El conjunto se encuentra rodeado por un pequeño recinto amurallado con dos accesos, manteniendo el carácter rural que tuvo durante siglos.

Avenida Juan Carlos I

Hoy la ermita se sitúa en la avenida Juan Carlos I, ya integrada en la expansión urbana de Mérida, en el barrio que lleva su nombre (barrio de la Antigua). Está protegida como Bien de Interés Cultural desde la Ley de Patrimonio de 1985.

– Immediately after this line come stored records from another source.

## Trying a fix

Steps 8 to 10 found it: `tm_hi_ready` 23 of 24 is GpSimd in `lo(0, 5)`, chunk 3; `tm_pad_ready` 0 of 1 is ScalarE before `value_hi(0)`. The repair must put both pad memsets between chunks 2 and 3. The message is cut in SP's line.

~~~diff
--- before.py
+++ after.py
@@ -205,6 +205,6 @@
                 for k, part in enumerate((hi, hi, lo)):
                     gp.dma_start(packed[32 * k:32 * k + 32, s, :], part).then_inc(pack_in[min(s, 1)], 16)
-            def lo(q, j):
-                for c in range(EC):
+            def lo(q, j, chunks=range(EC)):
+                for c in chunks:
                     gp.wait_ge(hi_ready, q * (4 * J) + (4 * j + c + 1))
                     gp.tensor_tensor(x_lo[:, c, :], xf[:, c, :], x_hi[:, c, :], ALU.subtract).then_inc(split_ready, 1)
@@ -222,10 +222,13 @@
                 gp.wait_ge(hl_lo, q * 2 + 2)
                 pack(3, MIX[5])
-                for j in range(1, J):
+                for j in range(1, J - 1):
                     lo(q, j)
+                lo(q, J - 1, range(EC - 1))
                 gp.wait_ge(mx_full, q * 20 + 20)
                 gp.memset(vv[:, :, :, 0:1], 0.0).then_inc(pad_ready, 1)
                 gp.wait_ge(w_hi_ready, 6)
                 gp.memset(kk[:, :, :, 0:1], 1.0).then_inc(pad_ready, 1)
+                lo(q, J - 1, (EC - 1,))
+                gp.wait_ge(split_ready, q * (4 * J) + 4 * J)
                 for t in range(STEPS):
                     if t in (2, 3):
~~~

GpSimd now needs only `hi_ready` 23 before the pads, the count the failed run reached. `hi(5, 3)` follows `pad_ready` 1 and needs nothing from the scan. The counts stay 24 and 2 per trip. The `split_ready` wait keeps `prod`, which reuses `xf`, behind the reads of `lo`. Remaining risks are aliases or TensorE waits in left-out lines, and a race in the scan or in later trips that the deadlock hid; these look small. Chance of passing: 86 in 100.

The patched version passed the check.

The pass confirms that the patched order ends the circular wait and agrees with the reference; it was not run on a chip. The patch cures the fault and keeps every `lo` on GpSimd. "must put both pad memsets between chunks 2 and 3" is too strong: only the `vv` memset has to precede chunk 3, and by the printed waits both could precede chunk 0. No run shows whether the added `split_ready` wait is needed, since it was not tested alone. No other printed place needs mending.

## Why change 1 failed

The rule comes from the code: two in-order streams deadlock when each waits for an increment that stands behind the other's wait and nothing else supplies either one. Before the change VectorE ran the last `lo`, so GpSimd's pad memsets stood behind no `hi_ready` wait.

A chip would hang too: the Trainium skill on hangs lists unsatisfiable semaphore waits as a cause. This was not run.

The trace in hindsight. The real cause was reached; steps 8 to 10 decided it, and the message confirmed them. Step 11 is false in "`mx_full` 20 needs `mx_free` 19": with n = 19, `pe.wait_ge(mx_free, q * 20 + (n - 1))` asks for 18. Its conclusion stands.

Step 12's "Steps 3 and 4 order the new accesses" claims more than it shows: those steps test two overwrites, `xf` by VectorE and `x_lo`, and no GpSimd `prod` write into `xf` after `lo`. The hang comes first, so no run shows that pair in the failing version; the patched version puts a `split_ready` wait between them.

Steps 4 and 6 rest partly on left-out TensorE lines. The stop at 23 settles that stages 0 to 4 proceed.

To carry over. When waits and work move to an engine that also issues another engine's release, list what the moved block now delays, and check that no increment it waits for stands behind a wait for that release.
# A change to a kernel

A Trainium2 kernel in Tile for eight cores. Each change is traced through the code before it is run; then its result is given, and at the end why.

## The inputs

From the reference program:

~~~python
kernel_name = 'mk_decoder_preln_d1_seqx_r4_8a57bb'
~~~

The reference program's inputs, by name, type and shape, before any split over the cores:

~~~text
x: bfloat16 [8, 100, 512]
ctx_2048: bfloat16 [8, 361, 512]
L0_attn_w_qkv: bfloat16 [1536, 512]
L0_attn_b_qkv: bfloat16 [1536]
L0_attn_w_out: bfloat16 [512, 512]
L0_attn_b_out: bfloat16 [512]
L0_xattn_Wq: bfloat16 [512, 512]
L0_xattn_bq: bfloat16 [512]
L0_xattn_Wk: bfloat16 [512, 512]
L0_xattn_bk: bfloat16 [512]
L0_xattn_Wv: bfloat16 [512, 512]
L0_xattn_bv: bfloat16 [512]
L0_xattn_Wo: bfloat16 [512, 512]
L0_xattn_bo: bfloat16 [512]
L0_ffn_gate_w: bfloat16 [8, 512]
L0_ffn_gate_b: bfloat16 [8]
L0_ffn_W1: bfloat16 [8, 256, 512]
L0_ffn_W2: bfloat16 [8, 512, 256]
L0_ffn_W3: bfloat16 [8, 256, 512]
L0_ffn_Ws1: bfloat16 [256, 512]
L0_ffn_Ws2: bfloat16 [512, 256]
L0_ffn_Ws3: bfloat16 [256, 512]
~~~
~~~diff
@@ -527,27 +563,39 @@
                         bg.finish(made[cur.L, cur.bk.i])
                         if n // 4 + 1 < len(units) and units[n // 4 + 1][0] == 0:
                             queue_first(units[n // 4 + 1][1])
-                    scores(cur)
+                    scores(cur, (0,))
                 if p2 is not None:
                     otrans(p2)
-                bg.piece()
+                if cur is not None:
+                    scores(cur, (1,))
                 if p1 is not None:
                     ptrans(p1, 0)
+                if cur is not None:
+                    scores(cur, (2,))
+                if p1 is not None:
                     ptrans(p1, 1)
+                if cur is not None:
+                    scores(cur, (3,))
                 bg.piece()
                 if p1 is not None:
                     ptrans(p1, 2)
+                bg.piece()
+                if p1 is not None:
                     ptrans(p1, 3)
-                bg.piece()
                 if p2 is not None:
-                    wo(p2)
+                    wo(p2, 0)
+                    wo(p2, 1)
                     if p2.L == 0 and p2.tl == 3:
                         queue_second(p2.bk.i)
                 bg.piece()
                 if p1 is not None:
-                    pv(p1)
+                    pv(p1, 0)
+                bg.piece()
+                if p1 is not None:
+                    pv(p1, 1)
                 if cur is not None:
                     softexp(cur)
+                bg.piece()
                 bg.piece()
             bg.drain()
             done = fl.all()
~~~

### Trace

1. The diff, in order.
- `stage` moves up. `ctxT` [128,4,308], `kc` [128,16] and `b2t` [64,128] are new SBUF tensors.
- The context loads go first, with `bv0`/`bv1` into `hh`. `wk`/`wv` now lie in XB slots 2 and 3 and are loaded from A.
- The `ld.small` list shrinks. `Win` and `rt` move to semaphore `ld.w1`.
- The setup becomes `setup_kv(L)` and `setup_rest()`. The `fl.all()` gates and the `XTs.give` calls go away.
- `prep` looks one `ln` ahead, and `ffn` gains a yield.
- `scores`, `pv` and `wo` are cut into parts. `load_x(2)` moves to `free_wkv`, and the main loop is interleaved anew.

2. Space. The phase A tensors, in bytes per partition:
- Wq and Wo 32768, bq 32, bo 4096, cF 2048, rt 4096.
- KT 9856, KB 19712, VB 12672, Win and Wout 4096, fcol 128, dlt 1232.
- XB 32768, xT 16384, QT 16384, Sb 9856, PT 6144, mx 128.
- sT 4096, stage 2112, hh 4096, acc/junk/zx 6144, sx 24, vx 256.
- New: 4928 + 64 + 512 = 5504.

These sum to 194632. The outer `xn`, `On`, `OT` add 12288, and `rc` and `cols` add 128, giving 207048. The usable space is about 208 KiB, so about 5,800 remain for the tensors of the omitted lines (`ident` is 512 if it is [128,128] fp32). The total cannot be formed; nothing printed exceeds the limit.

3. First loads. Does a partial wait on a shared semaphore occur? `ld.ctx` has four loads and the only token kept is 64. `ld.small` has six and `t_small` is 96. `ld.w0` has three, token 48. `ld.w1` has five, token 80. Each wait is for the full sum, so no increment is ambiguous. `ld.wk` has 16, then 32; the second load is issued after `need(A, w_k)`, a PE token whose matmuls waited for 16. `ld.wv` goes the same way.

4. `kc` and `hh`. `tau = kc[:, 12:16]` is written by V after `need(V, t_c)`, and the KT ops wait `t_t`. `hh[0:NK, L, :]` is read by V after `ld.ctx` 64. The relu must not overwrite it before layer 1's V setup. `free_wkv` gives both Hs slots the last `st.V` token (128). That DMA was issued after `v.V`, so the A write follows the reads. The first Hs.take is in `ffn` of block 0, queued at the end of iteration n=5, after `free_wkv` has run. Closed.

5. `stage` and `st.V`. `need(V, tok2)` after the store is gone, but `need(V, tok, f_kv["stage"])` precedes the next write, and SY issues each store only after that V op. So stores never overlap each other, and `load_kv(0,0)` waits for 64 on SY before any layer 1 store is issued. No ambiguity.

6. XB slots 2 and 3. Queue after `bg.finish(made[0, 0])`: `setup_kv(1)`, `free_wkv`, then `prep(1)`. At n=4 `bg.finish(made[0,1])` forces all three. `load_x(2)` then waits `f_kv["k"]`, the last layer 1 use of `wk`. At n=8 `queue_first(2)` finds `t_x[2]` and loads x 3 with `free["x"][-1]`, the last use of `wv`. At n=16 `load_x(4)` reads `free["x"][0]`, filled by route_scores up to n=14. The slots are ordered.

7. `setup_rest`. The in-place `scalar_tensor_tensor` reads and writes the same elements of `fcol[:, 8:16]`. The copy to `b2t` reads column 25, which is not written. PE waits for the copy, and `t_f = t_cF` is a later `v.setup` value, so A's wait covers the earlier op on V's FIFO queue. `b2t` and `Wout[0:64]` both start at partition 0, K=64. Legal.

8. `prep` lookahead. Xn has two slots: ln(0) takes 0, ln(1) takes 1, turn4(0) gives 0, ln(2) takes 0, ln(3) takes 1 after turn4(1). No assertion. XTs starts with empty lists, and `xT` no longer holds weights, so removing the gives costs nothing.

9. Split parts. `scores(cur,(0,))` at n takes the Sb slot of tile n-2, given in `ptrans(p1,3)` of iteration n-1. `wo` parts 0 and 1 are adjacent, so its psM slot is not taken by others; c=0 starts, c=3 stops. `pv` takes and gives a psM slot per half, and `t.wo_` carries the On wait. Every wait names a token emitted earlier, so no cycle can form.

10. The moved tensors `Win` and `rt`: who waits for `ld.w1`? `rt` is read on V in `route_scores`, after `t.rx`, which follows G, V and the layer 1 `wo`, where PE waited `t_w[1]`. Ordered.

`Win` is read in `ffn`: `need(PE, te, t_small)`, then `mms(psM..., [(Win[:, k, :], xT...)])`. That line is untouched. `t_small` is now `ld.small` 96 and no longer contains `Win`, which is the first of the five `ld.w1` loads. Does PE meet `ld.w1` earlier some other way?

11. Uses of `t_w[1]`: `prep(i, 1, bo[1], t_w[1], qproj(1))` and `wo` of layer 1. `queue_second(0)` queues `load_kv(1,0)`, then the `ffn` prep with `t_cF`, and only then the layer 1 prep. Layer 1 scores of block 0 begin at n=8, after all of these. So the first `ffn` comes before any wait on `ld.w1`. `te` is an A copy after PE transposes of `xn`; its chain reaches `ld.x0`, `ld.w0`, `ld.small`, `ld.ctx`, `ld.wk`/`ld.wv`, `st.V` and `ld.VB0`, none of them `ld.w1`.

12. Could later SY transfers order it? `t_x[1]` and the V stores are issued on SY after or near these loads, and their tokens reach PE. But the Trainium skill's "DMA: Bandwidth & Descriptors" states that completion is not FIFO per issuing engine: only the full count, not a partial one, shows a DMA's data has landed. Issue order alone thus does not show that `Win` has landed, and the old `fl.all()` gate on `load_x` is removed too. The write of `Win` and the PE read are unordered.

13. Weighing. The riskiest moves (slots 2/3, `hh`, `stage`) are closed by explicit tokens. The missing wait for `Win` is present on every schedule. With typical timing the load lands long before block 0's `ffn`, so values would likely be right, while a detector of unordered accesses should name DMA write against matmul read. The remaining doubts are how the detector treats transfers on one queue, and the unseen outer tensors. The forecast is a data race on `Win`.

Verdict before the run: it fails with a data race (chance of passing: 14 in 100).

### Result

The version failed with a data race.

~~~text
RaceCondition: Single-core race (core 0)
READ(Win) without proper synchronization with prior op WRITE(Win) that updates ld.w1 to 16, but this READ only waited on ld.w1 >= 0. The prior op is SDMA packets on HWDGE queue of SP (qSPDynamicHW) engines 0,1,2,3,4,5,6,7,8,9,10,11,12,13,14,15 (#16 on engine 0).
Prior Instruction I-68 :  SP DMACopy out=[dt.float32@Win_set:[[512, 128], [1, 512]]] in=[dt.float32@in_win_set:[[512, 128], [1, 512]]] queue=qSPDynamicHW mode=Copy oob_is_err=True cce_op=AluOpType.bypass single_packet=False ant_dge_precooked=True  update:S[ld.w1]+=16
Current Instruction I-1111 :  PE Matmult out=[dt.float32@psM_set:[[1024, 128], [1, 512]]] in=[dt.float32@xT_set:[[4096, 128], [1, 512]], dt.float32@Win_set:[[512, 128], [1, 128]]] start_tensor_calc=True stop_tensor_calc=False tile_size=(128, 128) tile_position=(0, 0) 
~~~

Aunque no es tan visitada como el Teatro Romano o el Acueducto de los Milagros, forma parte de las rutas de turismo religioso y patrimonial de la ciudad. Se utiliza ocasionalmente para celebraciones litúrgicas, bodas y eventos culturales puntuales. Su entorno tranquilo invita a una visita pausada, ideal para quienes buscan descubrir la Mérida más íntima y menos turística.

Raíces medievales

La Ermita de la Antigua representa la historia viva de la ciudad más allá de su esplendor romano, como reflejo de la devoción popular, la presencia franciscana, las dificultades de supervivencia de pequeños templos rurales y la capacidad de renacer tras siglos de vicisitudes. En una Mérida que crece con nuevos barrios y desarrollos urbanísticos, esta ermita recuerda las raíces medievales y la importancia de conservar el patrimonio modesto pero significativo.

Si visitas Mérida, dedica unos minutos a acercarte. Su silencio contrasta con el bullicio del centro histórico y ofrece una perspectiva diferente, más humana y cercana, de una ciudad que lleva más de dos mil años habitada.